Coward that I am, I’m about five seconds away from turning heel and running down the alley, never to return again, so when Lana nods her head toward the shop, I’m already in such a state of confusion, I just follow her inside. Better than staying outside with the drill sergeant. Or Porter—who I might swoon over in front of his dad. I can’t trust myself anymore. WHAT IS HAPPENING TO ME?
“Pops doesn’t mean to come off like that,” Lana says as we head through a storeroom filled with shelves of boxes. “He’s just grumpy. I think he’s in pain twenty-four-seven, but he’ll die before he admits it. You ever hear about the whole phantom-limb thing?”
“Yeah,” I say. Vaguely. Amputees come back from war and still feel their missing limbs.
“I’ve heard him tell Mom that he still feels pain in the arm, even though it’s not there. He has a lot of nightmares and stuff. He won’t take pills or go see a doctor because he’s scared of getting addicted. Our grandpa was an alcoholic. Pops doesn’t want to turn into him.”
I don’t have time to process any of this before she pushes open another door and we’re blinking into the sunlit windows of the surf shop. Redwood and brightly colored boards surround the walls; music plays from speakers hanging from the ceiling. It’s not busy, but a few people mingle, looking at boards and wet suits, chatting around displays of gear.
Funny, but this is one of the places that was closed for lunch every time I came by to mark it off my Alex map; either that or I got distracted, because my favorite churro cart is outside—I can see it from here, along with the waves slamming against the pier—and it’s that churro cinnamon scent I smell now, mixed with Porter’s coconut wax. It’s a heavenly combination, almost erotic. Definitely not something I want to think about when I’m meeting his family.

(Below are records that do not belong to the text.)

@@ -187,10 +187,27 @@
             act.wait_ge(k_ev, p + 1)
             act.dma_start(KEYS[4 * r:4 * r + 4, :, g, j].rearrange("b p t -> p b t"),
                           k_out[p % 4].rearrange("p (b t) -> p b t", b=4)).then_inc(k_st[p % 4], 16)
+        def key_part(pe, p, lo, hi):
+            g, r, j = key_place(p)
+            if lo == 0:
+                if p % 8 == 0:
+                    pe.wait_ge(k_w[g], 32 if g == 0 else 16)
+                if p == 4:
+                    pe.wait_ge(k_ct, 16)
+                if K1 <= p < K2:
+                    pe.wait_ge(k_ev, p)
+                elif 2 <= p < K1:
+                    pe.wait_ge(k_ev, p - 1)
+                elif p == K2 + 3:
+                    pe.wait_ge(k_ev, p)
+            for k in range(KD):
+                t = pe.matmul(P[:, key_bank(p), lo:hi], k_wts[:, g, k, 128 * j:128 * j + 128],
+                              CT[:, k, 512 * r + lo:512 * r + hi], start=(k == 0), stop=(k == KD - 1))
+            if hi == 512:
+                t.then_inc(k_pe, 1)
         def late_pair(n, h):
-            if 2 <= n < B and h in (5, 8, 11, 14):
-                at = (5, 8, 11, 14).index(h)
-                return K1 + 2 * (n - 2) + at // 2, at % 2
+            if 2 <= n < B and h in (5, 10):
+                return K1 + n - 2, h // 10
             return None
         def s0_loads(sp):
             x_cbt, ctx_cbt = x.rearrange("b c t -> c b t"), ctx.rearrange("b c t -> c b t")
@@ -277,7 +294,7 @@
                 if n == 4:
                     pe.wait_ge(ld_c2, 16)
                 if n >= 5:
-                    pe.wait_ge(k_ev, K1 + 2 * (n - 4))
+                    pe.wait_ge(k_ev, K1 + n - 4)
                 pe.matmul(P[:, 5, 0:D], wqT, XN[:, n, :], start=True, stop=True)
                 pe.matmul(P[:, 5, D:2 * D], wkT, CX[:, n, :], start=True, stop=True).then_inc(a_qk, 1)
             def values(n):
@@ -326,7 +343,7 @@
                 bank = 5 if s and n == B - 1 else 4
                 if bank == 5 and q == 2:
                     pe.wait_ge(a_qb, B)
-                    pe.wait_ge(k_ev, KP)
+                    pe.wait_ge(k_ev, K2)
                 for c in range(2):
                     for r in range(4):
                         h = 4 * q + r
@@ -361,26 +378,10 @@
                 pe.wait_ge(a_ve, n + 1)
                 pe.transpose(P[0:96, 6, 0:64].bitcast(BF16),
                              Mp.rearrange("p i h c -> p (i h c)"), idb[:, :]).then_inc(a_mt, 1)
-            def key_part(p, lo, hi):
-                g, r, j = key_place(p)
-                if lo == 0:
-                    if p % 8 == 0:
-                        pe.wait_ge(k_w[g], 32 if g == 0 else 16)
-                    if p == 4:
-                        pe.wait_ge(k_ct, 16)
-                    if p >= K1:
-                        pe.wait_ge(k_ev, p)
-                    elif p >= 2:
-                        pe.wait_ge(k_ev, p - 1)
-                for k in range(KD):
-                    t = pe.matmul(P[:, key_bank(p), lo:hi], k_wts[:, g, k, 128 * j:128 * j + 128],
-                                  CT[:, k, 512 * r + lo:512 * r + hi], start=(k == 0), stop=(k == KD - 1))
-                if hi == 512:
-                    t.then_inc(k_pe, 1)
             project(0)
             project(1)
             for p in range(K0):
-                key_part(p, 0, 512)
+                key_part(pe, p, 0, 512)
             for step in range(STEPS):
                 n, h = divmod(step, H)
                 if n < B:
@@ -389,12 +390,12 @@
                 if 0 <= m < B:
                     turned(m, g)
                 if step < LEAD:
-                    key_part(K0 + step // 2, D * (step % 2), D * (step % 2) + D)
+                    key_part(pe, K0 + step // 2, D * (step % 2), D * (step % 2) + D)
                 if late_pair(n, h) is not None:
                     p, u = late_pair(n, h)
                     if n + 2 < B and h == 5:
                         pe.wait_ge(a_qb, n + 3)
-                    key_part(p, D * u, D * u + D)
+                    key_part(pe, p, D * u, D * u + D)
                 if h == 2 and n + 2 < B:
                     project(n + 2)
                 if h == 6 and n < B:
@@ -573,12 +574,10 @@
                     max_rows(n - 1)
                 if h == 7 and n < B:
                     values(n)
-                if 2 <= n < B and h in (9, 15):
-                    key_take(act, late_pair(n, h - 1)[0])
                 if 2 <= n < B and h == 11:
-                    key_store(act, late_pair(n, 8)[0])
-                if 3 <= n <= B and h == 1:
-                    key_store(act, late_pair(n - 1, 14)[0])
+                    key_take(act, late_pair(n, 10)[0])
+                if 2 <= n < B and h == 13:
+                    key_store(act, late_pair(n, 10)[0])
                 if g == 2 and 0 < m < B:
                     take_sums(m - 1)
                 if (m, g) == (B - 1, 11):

Lana serpentines around the displays, cheerfully greeting customers, and heads to the back of the store. She leans over the counter and tugs on the arm of a bronze-skinned middle-aged woman with generous curves and a massive cloud of frizzy ebony hair. Lana pulls her away from a conversation, whispering in her ear. The woman is definitely Polynesian, and definitely their mother. Like, whoa, crazy familial resemblance. Mother and daughter look in my direction. Both of them smile.
“Hello,” the mother calls out, coming around the counter to meet me. She’s dressed in jeans and a loose top. Unlike the rest of the family, she’s not muscular and fit, but more on the soft and plump side. Her big cloud of hair is pulled behind one ear and hangs to her hips. “I’m Porter and Lana’s mom. You can call me Mrs. Roth or just Meli. Everyone does.”